In terms of punctuality, the trains will occasionally arrive a few hours late, but rarely more than four. If you miss your connection in Chicago, Amtrak has to pay for a hotel, and they don’t like doing that for whole trainloads of people. They’ll try to get you in on time, but since they don’t own the track - or control the dispatching - outside of the NorthEast Corridor, their hands are somewhat tied.
I think the latest I ever arrived going coast-to-coast on Amtrak was five hours, but that was because someone had set fire to a trestle near Tucson and they had to take us by bus from Tucson to Los Angeles!

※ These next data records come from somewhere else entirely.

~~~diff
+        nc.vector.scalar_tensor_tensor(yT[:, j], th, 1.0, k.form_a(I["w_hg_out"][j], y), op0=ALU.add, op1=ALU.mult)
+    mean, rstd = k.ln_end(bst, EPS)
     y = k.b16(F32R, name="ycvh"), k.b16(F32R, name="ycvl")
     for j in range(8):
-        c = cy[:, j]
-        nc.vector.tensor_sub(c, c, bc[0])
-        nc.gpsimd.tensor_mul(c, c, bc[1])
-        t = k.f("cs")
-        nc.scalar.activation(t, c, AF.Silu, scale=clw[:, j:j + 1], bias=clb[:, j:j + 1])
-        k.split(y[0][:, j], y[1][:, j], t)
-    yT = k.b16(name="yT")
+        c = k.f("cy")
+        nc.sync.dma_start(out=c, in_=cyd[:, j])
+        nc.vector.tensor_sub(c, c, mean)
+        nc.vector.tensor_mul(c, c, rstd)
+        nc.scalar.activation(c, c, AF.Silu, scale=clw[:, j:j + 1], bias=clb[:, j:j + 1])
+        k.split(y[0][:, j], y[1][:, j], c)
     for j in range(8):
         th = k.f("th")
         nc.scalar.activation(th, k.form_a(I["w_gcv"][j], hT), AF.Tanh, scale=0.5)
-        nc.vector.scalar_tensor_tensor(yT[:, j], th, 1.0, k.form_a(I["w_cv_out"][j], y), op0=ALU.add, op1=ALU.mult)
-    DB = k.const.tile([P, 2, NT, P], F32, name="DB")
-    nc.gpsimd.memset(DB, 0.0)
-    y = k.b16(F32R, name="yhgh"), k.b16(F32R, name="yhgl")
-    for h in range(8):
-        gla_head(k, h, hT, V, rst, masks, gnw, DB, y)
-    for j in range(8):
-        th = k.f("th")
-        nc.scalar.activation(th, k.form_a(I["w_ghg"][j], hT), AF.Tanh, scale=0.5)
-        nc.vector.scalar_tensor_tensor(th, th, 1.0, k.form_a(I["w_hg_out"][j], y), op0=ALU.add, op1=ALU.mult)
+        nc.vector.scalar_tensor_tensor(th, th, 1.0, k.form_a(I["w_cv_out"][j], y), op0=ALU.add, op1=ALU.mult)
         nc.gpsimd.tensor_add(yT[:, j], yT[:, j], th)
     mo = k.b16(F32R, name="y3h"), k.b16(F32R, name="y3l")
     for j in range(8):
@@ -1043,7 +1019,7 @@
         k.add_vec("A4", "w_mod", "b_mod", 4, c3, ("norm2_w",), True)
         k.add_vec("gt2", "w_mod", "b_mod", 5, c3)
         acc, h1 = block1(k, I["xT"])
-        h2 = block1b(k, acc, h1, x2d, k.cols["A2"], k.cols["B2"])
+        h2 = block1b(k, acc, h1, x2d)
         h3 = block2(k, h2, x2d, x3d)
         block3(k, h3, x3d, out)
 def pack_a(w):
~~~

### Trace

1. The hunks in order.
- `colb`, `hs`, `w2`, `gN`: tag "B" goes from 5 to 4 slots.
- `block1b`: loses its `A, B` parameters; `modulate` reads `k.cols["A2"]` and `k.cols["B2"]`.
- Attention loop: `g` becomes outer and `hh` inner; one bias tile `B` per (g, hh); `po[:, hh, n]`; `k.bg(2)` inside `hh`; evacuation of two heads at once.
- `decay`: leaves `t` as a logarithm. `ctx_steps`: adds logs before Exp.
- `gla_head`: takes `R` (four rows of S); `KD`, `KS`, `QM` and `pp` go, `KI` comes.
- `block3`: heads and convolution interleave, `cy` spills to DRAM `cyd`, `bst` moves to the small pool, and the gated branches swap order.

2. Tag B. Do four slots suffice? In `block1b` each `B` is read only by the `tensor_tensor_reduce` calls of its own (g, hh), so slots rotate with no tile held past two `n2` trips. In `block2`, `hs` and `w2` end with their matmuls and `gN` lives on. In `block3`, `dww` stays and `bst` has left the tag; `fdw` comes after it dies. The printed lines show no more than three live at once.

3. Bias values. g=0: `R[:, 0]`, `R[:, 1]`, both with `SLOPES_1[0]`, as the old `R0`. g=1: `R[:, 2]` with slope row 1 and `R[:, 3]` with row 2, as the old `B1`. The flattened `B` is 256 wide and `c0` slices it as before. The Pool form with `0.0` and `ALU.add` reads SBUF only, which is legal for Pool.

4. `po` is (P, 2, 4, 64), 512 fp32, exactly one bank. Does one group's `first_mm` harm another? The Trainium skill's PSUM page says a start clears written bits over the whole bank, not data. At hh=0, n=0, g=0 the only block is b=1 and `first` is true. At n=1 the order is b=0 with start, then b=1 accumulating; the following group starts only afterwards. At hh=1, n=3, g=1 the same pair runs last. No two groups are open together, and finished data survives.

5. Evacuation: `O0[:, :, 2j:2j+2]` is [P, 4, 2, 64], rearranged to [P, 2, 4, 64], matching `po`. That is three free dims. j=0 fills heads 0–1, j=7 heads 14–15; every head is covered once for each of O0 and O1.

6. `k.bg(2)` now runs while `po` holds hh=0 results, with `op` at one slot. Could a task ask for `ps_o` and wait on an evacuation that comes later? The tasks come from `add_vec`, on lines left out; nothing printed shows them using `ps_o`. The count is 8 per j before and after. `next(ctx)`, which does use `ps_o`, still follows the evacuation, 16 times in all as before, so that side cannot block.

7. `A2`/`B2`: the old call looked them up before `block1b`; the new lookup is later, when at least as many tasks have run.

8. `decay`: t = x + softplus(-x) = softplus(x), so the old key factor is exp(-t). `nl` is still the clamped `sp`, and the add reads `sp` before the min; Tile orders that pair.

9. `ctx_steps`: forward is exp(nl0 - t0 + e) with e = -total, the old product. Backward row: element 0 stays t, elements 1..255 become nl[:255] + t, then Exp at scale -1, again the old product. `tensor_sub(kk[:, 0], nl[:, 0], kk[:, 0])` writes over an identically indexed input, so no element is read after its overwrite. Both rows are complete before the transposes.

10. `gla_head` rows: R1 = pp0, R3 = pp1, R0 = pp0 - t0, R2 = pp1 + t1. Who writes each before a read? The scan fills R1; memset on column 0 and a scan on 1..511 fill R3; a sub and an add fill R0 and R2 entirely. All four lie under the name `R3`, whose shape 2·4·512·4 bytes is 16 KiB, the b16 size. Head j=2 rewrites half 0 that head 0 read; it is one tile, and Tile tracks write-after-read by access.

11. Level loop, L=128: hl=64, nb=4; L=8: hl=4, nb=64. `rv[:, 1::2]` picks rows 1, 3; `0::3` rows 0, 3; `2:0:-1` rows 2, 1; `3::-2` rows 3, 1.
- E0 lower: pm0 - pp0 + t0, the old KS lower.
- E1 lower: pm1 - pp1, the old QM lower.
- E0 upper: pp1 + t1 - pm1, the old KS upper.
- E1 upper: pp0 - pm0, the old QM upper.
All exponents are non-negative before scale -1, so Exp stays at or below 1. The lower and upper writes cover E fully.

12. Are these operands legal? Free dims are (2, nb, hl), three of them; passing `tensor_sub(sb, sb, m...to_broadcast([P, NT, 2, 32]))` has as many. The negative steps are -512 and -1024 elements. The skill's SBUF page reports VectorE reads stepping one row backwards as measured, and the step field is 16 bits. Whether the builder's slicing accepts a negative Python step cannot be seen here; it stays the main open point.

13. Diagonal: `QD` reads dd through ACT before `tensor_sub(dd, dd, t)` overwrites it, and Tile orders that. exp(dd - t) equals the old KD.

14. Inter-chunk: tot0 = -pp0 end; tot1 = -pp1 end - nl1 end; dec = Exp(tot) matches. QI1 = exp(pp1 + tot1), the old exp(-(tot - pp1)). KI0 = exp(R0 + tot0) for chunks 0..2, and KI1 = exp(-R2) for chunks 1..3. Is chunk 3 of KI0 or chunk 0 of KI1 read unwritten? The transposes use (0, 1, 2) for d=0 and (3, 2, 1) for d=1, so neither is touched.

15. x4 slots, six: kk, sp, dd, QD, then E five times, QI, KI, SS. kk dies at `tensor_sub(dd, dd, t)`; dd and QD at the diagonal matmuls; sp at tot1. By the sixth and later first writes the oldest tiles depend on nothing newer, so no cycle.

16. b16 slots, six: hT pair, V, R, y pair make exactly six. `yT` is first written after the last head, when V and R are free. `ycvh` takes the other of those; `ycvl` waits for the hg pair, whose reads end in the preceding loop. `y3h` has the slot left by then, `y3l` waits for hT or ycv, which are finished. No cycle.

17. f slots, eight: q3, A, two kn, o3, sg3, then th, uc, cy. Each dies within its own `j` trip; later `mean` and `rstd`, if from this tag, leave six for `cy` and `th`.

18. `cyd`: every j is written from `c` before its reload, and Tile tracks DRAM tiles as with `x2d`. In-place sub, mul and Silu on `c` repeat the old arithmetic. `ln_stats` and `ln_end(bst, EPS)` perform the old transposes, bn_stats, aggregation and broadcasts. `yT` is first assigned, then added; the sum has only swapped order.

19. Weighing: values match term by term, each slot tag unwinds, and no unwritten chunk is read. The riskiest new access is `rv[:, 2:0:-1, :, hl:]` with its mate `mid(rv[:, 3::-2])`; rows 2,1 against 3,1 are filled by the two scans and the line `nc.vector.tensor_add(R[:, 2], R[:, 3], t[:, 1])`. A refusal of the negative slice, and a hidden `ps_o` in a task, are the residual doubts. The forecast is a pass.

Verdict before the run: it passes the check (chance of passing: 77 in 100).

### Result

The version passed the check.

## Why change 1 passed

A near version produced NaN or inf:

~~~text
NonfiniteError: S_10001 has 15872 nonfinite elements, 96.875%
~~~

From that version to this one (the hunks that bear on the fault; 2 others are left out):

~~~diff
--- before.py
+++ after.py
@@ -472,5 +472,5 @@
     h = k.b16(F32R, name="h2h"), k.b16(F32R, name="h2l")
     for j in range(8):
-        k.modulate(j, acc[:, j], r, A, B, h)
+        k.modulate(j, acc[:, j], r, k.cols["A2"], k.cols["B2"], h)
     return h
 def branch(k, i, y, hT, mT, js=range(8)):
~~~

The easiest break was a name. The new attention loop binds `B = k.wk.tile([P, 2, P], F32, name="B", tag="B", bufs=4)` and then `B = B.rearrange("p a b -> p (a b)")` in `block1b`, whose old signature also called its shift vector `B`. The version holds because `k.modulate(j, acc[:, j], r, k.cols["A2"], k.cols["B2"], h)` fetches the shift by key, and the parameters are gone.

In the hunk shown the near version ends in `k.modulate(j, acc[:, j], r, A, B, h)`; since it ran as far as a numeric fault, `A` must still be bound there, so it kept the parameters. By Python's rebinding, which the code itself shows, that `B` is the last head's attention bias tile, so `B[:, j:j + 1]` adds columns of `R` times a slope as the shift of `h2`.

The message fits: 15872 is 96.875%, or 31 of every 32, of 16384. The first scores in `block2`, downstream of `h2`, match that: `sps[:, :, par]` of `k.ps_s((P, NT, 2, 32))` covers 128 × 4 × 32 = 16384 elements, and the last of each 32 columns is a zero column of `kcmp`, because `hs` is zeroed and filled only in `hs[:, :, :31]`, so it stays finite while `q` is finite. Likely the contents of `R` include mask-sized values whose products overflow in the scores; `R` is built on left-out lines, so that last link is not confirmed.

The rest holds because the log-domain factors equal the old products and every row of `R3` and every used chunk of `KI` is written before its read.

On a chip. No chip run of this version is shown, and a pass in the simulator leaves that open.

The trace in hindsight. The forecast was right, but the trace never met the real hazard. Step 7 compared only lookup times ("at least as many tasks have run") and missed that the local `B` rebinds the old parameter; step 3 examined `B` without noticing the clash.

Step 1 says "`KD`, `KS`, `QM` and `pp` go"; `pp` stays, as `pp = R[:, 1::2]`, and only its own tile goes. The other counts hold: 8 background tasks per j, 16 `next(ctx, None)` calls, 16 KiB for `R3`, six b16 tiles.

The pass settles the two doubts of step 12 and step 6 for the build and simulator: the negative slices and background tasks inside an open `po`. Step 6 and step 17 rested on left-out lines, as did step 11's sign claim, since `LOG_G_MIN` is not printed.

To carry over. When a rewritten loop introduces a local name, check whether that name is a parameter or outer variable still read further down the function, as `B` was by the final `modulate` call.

According to their website, they don’t have sleepers on the NYC-Albany run, but they do have reserved coach seats so I’ll keep that in mind. Similarly, I would like to be on the lakeside (Erie and Ontario) for the runs between NYC and Chicago, although here I think you don’t really have a choice: if memory serves, a compartment takes up most of the width of a railcar, and the corridor is between the compartments and the outer wall on one side. But that shouldn’t matter anyway; one can always hang out in the view car during the day.
I’ve plenty of time to get the details squared away as I won’t be booking until February. As for the Berghof, it looks like a no-go since the layover should be roughly 3:30 PM to 8:30. The Berghof appeals to me more as a lunch place. I’m considering the Hancock tower for dinner, unless they’d be serving on a train that leaves as late as 8:30.